5. The Applicant contends that he will suffer irreparable loss which will not be compensated in monetary terms if the orders of injunction are not granted. He further contends that the Respondent has not given the basis for the amount demanded which to him has been fully repaid and that there is an over payment.
6. The Respondent has opposed the Applicant's application based on a replying affidavit sworn on 11/2/2016 and filed in court on 17/2/2016. The Respondent contends that the Applicant's application has no merit, the same is frivolous and is an abuse of the process of the court. That the Applicant's affidavit in support of the application is contradictory in that in one paragraph, the Applicant states that he has repaid fully the facility and has overpaid and in another paragraph, he says that he is ready and willing to clear the balance owed.

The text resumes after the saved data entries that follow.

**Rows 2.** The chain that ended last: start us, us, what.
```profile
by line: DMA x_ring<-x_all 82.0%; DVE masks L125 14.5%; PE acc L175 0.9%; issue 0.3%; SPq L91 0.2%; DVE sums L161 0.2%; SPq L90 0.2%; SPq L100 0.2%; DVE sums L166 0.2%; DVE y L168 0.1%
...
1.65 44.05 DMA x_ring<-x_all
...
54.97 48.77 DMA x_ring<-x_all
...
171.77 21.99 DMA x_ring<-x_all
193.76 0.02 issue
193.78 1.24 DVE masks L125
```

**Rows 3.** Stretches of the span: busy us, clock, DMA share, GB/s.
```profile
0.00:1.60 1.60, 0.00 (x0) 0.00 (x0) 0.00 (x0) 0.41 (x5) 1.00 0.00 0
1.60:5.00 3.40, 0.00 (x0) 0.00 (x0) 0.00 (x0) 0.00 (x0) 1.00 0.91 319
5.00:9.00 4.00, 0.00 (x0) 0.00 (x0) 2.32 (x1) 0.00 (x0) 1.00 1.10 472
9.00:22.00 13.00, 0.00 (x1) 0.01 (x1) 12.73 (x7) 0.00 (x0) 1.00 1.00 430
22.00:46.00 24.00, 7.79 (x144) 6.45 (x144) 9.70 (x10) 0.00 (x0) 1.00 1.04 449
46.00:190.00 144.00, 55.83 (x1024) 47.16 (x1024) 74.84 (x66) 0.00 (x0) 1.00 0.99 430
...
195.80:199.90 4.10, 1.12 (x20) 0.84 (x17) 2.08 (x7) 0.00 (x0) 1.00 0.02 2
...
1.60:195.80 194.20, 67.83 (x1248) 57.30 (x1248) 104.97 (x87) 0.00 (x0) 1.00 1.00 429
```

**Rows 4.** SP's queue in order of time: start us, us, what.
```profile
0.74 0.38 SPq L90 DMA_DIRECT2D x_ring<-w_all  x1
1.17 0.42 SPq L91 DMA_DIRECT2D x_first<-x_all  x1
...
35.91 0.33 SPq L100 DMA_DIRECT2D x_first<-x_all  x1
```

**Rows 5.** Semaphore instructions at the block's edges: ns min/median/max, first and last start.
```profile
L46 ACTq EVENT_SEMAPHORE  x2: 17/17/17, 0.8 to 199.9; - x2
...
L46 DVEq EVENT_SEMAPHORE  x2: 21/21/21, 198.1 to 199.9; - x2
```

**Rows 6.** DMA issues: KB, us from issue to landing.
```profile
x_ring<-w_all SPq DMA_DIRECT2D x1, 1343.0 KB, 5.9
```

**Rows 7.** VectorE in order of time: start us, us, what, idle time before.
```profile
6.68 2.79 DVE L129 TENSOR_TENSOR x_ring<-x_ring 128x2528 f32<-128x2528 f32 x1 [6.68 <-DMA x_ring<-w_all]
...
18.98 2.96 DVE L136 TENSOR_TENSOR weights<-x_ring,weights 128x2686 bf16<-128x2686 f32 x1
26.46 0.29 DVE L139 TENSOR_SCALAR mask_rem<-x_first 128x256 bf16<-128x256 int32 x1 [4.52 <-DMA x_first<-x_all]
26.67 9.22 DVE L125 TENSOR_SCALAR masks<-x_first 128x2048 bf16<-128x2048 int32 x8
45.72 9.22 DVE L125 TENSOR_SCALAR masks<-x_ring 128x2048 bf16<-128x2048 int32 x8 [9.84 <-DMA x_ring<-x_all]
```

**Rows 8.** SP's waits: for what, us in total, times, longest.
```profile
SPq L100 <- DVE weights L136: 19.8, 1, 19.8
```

7. The Respondent further contends that the application has not met the threshold for grant of temporary injunction and that no special grounds have been shown to warrant the court to grant mandatory order at interlocutory stage. That contrary to the Applicant's claim that no statutory notices were given, the same were actually given and that the Applicant is out to delay this matter and avoid meeting his contractual obligations.
8. I have carefully gone through the Applicant's application as well as the opposition to the same by the Respondent. I have also gone through the submissions filed by counsel for the respective parties. The issues which come out for determination are firstly whether there were statutory notices given as required. Secondly whether the Applicant has made out a case for grant of a temporary injunction. Thirdly and lastly whether a mandatory order for provision of statement of account can be made at interlocutory stage.

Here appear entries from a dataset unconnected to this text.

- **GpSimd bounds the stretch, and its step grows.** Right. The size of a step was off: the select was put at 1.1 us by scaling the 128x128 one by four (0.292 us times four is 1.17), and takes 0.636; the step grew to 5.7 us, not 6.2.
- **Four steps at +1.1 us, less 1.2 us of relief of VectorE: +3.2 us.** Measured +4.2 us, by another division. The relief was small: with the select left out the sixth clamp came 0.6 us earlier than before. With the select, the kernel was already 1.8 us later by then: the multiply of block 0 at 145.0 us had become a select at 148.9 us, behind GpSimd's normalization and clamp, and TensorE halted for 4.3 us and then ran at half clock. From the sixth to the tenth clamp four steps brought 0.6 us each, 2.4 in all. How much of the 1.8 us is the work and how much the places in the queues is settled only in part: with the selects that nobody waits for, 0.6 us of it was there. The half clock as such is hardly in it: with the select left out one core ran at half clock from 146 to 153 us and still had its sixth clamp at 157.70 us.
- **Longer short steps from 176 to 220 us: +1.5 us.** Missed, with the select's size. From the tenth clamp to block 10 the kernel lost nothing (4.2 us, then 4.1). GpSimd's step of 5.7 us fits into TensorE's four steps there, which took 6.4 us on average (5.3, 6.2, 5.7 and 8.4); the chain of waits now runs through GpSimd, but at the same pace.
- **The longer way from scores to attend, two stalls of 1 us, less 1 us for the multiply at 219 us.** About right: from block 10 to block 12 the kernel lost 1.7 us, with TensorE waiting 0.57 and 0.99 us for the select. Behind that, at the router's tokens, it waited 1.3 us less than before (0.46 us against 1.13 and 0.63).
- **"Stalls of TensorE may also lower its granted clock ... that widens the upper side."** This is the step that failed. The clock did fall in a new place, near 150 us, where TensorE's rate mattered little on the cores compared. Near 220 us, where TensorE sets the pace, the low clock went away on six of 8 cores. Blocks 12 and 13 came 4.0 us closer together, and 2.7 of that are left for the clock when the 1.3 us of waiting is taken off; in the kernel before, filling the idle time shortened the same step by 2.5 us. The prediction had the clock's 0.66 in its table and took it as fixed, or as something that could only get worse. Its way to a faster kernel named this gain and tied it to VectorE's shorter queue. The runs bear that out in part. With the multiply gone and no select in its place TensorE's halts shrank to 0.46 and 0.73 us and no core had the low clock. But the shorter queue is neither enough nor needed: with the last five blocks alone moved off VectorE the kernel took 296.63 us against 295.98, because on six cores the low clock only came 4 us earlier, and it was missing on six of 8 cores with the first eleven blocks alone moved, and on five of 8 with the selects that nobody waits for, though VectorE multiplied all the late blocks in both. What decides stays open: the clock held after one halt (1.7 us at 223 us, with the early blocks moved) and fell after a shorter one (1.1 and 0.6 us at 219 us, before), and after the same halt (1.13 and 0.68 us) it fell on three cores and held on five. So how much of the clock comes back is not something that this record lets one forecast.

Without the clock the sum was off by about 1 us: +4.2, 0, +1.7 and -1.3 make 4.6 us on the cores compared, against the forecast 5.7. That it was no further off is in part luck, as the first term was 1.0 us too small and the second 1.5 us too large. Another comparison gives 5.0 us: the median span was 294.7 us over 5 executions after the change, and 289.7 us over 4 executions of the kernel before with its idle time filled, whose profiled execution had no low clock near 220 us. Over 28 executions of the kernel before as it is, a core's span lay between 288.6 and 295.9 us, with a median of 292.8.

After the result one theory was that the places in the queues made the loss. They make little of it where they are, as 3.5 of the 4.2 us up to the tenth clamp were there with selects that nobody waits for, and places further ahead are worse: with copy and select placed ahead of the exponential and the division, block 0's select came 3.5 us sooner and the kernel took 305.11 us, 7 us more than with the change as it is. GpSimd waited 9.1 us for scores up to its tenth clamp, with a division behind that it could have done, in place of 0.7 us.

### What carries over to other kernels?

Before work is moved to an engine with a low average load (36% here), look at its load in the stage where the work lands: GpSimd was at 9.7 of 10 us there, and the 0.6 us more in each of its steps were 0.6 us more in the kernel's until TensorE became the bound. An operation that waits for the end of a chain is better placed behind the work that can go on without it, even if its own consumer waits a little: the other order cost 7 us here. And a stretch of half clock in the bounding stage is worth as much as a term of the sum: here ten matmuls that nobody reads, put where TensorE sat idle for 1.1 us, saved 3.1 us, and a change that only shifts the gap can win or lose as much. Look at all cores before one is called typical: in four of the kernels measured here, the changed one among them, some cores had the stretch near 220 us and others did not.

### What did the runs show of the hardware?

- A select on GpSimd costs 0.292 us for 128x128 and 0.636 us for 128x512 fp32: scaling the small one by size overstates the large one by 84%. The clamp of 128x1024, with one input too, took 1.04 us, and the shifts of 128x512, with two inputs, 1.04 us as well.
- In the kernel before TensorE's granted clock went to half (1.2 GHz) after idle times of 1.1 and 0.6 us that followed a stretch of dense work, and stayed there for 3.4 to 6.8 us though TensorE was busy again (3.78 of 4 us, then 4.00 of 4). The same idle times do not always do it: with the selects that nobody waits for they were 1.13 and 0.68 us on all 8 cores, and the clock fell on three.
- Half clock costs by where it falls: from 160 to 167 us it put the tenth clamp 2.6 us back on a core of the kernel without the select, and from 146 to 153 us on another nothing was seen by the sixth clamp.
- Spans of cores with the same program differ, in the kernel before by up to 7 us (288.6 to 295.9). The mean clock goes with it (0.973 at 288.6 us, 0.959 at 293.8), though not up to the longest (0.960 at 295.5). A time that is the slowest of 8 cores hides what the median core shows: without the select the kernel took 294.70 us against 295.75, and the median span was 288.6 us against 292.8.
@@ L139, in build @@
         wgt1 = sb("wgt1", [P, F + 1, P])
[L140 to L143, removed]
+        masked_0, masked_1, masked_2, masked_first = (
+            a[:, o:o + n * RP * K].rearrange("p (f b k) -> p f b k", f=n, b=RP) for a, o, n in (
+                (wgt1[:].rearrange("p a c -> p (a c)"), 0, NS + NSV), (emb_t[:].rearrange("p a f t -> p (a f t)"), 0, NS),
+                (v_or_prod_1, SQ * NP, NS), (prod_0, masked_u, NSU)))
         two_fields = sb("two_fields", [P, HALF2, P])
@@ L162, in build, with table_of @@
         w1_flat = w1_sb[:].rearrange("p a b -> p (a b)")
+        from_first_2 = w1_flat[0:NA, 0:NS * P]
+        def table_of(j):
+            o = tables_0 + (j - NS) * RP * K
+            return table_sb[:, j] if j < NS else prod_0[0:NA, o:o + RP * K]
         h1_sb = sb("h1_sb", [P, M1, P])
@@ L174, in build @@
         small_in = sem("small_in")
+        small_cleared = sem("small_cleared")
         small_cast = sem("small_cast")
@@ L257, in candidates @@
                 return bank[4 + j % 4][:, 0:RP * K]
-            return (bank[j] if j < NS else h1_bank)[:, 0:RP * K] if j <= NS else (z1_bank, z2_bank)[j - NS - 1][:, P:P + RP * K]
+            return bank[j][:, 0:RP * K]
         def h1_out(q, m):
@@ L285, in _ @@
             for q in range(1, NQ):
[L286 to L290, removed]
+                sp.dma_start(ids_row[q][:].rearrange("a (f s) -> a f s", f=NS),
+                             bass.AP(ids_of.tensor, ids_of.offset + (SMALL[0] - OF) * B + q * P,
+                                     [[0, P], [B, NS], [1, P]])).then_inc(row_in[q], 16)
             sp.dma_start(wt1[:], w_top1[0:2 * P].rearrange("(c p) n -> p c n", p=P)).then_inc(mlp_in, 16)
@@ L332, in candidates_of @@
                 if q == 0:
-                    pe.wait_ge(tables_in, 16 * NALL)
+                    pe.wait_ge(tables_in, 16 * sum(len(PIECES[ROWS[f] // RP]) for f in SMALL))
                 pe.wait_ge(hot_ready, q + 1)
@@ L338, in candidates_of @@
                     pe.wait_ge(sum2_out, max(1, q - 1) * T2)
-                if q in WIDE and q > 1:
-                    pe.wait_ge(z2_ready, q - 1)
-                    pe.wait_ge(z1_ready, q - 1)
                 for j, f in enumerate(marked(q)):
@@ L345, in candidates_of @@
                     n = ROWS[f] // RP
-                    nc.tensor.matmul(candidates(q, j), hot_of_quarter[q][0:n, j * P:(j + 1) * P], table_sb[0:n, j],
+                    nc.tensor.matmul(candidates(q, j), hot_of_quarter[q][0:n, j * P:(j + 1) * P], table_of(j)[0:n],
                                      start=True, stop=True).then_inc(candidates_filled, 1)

9. On the first issue, the Applicant seems to argue that there were no statutory notices given as provided under section 90 and 96 of theLand Act of 2012. Contrary to the Applicant's allegations that no statutory notices were served, the Respondent has annexed a notice issued pursuant to Section 90of theLand Act of 2012 as annexture 3(a). The Respondent has also annexed another notice pursuant to section 96 of the Land Act of 2012. This is annexture 4a in the Respondent's replying affidavit. The first notice was sent by registered post and was addressed to the deceased. The second notice was also sent by registered post and it was addressed to Turbo Eldoret Highway a name in which the Applicant admitted the deceased was trading under. The postal address in both notices was the address given by the deceased when he took the facility. The two notices fully complied with the requirements of the Law as set out Under Section 90 and 96 of the Land Registration Act. There is evidence of postage. The Applicant cannot therefore argue that no notices were issued as required. The Applicant seems to be arguing that the Respondent's rights had not accrued. This will come out in the main suit. I therefore find that there were statutory notices issued which were in full compliance with the statutory provisions.
10. On the issue as to whether the Applicant has made out a case for grant of temporary injunction, a look at the Applicant's claim is necessary. The Applicant is contending that he has paid the amount due and has actually overpaid the Respondent in excess of over four million shillings. After the demise of the deceased, it was agreed between the Applicant and the Respondent that the deceased had paid Kshs 5,800, 422. 90 and that the amount payable was Kshs 10,756, 972/-. It was further agreed that this outstanding amount was to be repaid at the rate of Kshs 270,000/= per month for three (3) years with effect from June 2007. It was also agreed that the Applicant was to sell two properties by private treaty to assist in reducing the amount due. In the event of default, the entire agreement was to be nullified and the charged properties were to be sold. This agreement was reached on 26/6/2007.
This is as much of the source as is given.